Roy B, Lepoivre M, Decout J L, Lhomme J, Fontecave M
Laboratoire d'Etudes Dynamiques et Structurales de la Sélectivité, URA CNRS 332, Université Joseph Fourier, Grenoble, France.
Biochem Biophys Res Commun. 1992 Aug 31;187(1):432-7. doi: 10.1016/s0006-291x(05)81511-6.

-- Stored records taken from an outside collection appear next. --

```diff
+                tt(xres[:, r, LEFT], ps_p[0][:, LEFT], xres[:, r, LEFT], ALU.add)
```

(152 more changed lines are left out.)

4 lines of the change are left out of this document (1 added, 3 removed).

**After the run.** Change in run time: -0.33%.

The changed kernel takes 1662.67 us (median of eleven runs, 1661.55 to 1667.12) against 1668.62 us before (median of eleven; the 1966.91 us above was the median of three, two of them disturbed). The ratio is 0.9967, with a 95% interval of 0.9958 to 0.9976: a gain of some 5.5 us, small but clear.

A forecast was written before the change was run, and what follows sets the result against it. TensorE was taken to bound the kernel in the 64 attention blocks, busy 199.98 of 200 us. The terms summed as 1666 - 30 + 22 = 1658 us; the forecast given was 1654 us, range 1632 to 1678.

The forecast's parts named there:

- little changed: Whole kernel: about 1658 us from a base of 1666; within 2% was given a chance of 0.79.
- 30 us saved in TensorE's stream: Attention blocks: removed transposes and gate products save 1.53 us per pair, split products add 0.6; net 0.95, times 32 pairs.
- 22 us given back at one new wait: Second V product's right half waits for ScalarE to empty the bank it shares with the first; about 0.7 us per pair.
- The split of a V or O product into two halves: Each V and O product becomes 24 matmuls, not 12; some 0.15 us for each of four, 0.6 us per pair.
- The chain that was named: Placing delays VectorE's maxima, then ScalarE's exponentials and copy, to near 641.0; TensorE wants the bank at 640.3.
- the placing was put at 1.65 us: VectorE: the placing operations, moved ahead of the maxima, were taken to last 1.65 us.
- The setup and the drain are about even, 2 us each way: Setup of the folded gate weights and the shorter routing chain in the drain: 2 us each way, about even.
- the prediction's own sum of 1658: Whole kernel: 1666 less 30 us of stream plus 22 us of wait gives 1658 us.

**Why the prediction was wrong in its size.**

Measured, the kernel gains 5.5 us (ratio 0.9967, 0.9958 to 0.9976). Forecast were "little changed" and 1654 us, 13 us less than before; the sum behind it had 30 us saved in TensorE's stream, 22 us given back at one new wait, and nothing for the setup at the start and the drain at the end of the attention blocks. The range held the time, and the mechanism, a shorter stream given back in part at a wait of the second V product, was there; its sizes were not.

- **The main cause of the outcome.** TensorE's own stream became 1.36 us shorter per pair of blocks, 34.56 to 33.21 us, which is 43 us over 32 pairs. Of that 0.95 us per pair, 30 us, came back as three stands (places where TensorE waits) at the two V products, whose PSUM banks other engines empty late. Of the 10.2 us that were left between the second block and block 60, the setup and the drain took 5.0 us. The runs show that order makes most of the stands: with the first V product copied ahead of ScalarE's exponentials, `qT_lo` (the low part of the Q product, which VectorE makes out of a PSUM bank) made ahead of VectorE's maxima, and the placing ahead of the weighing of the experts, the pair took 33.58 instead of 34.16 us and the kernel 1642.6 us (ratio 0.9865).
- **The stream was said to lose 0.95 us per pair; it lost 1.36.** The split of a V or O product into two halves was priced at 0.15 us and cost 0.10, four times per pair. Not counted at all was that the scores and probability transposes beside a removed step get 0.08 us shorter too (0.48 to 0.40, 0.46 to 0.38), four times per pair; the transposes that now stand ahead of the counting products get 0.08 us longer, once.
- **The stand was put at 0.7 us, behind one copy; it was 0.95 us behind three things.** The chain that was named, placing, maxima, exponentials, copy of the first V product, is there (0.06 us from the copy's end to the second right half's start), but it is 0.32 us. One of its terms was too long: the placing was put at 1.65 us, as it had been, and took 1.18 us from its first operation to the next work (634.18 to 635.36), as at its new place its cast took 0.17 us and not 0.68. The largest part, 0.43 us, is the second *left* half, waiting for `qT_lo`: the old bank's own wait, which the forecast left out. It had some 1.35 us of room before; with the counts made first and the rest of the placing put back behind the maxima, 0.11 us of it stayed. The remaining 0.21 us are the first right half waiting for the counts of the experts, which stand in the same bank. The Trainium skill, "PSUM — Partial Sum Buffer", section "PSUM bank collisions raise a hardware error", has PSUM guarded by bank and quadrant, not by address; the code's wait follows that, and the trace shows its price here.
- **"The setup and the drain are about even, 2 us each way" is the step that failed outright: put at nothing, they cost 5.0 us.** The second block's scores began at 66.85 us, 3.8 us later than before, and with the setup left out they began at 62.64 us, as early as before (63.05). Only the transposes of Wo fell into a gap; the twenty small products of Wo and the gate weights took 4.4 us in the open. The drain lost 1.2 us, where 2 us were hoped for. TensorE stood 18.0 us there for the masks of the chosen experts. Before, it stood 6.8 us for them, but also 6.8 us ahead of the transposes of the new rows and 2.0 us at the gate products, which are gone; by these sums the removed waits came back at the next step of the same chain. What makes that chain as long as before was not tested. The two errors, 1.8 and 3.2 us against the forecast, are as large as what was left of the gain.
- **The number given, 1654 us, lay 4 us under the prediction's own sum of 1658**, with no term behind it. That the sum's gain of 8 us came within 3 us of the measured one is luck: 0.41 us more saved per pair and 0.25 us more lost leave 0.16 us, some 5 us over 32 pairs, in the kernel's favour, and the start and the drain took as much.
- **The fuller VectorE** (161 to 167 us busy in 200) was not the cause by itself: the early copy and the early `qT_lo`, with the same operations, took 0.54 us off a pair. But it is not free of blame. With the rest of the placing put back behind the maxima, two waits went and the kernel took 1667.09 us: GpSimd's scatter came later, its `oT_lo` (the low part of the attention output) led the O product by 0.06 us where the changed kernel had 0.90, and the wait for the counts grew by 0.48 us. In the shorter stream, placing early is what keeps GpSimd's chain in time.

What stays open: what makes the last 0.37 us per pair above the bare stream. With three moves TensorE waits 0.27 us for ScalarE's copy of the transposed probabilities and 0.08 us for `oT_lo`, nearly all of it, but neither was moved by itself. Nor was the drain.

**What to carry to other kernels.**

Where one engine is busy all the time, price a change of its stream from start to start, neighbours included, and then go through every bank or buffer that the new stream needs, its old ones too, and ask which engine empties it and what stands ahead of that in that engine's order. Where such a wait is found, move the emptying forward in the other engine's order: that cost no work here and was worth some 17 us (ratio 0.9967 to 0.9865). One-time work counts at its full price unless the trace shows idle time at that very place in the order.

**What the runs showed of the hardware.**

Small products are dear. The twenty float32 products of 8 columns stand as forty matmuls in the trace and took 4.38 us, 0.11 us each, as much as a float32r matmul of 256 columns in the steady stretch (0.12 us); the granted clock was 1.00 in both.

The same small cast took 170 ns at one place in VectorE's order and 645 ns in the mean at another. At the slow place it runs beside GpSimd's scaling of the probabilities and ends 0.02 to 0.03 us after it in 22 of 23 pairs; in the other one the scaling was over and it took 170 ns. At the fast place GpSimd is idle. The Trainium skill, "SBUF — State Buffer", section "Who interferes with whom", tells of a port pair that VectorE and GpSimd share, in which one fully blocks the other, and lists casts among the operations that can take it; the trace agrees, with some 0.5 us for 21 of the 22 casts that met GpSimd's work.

Inhibitors of ribonucleotide reductase are potential antiproliferative agents, since they deplete cells from DNA precursors. Substrate nucleoside analogues, carrying azido groups at the base moiety, are shown to have strong cytostatic properties, as measured by the inhibition of the incorporation of thymidine into DNA. One compound, 8-azidoadenosine, inhibits CDP reduction in cytosolic extracts from cancer cells. The corresponding diphosphate behaves as a substrate for ribonucleotide reductase while the triphosphate is an allosteric effector.
核糖核苷酸还原酶抑制剂是潜在的抗增殖剂,因为它们会使细胞缺乏DNA前体。在碱基部分带有叠氮基的底物核苷类似物,通过抑制胸苷掺入DNA来测定,显示出很强的细胞生长抑制特性。一种化合物,8-叠氮腺苷,可抑制癌细胞胞质提取物中CDP的还原。相应的二磷酸作为核糖核苷酸还原酶的底物,而三磷酸是一种变构效应剂。